[Dataset excerpts]
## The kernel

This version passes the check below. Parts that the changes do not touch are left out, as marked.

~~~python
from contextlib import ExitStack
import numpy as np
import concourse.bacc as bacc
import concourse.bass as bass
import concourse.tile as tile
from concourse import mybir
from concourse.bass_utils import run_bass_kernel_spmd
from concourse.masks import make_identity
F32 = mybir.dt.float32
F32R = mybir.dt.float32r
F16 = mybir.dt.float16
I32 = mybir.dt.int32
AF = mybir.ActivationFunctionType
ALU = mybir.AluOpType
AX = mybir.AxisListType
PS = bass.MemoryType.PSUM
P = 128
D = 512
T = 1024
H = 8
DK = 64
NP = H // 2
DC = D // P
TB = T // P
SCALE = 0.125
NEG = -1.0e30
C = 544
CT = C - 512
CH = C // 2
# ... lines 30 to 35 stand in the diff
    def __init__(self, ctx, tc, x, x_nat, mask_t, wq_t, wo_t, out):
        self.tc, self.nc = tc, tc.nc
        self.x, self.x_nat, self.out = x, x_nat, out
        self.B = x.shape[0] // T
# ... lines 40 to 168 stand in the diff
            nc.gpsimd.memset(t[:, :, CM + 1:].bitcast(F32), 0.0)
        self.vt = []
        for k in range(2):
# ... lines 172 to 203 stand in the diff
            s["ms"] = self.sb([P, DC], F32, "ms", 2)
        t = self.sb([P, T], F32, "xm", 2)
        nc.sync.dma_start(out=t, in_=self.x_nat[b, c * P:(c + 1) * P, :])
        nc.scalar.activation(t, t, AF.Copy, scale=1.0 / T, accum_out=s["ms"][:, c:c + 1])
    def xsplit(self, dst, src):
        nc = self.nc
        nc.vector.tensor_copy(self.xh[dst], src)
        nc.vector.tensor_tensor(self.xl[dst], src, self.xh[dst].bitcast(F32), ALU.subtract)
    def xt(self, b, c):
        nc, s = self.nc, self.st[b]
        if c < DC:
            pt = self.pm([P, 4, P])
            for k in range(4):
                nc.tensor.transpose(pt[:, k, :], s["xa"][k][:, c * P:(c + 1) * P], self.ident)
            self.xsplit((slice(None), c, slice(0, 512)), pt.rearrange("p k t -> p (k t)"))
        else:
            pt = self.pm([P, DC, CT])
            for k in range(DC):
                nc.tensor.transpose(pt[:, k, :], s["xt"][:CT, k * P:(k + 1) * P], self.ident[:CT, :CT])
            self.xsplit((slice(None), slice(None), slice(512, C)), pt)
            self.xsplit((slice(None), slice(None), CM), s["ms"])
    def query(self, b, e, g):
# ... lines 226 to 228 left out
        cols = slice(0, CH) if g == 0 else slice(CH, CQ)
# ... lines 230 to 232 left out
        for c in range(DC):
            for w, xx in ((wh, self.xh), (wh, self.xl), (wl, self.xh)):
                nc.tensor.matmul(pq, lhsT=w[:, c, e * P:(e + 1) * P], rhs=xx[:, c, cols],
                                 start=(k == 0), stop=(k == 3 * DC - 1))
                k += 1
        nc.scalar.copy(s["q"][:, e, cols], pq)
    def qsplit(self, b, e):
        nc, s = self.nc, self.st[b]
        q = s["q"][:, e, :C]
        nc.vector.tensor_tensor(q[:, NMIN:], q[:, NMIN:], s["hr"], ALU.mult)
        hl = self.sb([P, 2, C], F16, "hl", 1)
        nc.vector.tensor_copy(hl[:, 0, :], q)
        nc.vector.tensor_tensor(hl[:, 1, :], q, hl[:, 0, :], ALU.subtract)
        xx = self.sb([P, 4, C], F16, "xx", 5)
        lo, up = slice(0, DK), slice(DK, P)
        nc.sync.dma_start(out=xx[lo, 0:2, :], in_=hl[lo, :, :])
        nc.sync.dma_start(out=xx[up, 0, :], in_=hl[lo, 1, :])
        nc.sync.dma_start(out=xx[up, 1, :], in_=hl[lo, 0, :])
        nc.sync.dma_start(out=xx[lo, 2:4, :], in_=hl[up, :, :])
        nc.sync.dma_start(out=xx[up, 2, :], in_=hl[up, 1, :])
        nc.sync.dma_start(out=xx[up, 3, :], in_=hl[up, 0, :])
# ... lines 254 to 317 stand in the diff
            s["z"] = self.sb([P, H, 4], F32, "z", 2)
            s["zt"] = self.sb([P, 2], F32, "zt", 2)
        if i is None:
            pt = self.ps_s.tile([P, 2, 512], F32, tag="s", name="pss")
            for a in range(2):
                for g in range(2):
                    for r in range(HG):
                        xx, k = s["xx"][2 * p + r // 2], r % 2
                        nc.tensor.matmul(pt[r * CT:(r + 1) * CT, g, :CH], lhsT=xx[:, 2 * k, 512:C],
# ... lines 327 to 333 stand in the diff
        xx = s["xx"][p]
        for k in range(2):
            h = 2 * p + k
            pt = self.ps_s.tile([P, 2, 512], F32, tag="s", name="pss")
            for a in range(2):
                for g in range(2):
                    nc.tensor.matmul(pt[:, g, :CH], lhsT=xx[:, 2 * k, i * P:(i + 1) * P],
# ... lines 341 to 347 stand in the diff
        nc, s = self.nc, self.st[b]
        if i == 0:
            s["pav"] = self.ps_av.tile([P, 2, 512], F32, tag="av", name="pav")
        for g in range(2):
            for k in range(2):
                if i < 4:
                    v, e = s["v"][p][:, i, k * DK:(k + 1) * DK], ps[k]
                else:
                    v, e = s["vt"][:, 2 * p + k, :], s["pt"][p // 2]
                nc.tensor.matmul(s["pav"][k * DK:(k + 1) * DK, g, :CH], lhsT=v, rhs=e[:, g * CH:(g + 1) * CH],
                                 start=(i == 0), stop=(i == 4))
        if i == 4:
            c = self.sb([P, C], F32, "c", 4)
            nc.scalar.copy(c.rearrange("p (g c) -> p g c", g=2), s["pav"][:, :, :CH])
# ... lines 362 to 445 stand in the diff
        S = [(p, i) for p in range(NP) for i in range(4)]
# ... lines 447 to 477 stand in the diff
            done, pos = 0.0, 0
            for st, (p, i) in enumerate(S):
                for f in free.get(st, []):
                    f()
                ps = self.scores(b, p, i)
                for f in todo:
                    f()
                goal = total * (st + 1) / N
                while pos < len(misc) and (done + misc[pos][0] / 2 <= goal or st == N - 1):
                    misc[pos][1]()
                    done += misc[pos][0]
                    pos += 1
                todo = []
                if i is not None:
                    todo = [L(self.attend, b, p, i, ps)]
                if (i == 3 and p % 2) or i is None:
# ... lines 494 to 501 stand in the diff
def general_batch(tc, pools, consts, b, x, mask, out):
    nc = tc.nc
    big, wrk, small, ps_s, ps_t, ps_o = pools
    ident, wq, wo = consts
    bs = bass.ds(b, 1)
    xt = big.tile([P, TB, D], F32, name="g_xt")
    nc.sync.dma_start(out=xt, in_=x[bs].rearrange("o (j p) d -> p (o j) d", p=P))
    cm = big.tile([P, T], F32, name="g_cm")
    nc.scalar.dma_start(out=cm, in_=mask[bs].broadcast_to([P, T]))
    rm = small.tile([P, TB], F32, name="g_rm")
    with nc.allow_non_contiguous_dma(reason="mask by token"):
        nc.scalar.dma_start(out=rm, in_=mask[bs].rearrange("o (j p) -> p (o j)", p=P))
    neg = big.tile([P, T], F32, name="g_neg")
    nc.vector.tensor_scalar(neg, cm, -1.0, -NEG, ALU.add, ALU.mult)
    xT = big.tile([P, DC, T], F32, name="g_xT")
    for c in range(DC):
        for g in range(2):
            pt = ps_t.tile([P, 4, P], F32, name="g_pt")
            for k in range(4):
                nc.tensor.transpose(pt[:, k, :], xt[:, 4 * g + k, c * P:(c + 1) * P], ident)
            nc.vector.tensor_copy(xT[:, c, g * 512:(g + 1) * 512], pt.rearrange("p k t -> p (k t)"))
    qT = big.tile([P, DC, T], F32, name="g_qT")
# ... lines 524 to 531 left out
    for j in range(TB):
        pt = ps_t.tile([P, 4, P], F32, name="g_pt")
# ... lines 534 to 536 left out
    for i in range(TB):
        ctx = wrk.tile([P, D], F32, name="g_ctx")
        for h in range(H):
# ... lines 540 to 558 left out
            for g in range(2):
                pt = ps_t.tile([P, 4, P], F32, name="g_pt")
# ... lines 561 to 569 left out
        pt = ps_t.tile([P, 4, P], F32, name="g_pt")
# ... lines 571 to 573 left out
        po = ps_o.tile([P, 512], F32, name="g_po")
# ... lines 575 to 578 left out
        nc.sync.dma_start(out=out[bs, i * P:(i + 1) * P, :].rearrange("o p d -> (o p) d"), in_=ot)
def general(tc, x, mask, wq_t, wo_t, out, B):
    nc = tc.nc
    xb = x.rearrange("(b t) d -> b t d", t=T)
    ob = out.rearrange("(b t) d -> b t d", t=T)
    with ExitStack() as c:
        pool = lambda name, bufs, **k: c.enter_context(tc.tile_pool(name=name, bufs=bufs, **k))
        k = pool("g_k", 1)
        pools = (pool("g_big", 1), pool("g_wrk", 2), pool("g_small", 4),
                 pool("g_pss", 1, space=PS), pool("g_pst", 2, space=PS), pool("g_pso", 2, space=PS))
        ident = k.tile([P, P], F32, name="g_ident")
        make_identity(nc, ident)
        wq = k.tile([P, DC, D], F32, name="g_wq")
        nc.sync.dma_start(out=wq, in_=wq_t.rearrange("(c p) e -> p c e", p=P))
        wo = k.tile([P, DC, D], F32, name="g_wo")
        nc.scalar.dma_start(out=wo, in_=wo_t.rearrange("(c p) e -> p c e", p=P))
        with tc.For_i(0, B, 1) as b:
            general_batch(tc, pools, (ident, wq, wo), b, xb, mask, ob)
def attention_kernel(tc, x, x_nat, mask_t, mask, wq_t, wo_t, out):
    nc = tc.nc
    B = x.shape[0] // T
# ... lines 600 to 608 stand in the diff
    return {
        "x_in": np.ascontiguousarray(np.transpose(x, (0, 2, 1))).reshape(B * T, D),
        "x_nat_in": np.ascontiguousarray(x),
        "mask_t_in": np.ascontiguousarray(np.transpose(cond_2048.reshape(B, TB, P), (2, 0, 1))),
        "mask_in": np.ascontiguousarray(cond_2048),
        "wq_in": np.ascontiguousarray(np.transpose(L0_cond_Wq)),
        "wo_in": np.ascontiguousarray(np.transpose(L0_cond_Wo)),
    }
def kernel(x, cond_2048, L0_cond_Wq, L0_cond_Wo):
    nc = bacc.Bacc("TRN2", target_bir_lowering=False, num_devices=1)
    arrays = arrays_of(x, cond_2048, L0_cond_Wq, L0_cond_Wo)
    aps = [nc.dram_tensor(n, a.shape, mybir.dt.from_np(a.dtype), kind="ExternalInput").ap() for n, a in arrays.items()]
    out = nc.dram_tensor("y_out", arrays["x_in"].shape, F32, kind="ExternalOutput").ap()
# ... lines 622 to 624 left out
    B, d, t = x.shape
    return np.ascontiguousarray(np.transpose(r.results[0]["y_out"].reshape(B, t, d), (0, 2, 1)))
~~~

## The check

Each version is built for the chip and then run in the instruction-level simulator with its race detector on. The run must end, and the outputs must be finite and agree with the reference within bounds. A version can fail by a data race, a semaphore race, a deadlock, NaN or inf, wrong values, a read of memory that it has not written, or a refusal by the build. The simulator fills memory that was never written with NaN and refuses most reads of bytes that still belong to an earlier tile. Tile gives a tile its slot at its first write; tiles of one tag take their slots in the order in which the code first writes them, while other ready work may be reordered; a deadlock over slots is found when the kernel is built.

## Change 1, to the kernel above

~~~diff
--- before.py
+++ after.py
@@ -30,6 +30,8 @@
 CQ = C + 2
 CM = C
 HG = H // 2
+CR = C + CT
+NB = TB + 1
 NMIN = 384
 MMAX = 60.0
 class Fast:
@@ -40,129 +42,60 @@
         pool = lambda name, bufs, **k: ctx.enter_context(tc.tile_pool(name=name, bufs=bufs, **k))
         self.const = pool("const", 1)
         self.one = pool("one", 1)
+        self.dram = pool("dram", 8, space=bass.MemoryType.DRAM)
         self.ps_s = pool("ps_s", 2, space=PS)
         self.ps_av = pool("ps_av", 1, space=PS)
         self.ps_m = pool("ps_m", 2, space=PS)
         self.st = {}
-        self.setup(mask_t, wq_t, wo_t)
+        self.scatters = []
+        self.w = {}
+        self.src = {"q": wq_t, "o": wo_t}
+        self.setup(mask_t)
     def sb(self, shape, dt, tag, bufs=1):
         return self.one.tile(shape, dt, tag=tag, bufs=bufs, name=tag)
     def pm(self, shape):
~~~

Task to complete - Exactly repeat the lines above, from the opening line through the one with "nc.scalar.activation(t, t, AF.Copy, scale=1.0", and include nothing else.

Solution for this problem -
## The kernel

This version passes the check below. Parts that the changes do not touch are left out, as marked.

~~~python
from contextlib import ExitStack
import numpy as np
import concourse.bacc as bacc
import concourse.bass as bass
import concourse.tile as tile
from concourse import mybir
from concourse.bass_utils import run_bass_kernel_spmd
from concourse.masks import make_identity
F32 = mybir.dt.float32
F32R = mybir.dt.float32r
F16 = mybir.dt.float16
I32 = mybir.dt.int32
AF = mybir.ActivationFunctionType
ALU = mybir.AluOpType
AX = mybir.AxisListType
PS = bass.MemoryType.PSUM
P = 128
D = 512
T = 1024
H = 8
DK = 64
NP = H // 2
DC = D // P
TB = T // P
SCALE = 0.125
NEG = -1.0e30
C = 544
CT = C - 512
CH = C // 2
# ... lines 30 to 35 stand in the diff
    def __init__(self, ctx, tc, x, x_nat, mask_t, wq_t, wo_t, out):
        self.tc, self.nc = tc, tc.nc
        self.x, self.x_nat, self.out = x, x_nat, out
        self.B = x.shape[0] // T
# ... lines 40 to 168 stand in the diff
            nc.gpsimd.memset(t[:, :, CM + 1:].bitcast(F32), 0.0)
        self.vt = []
        for k in range(2):
# ... lines 172 to 203 stand in the diff
            s["ms"] = self.sb([P, DC], F32, "ms", 2)
        t = self.sb([P, T], F32, "xm", 2)
        nc.sync.dma_start(out=t, in_=self.x_nat[b, c * P:(c + 1) * P, :])
        nc.scalar.activation(t, t, AF.Copy, scale=1.0 / T, accum_out=s["ms"][:, c:c + 1])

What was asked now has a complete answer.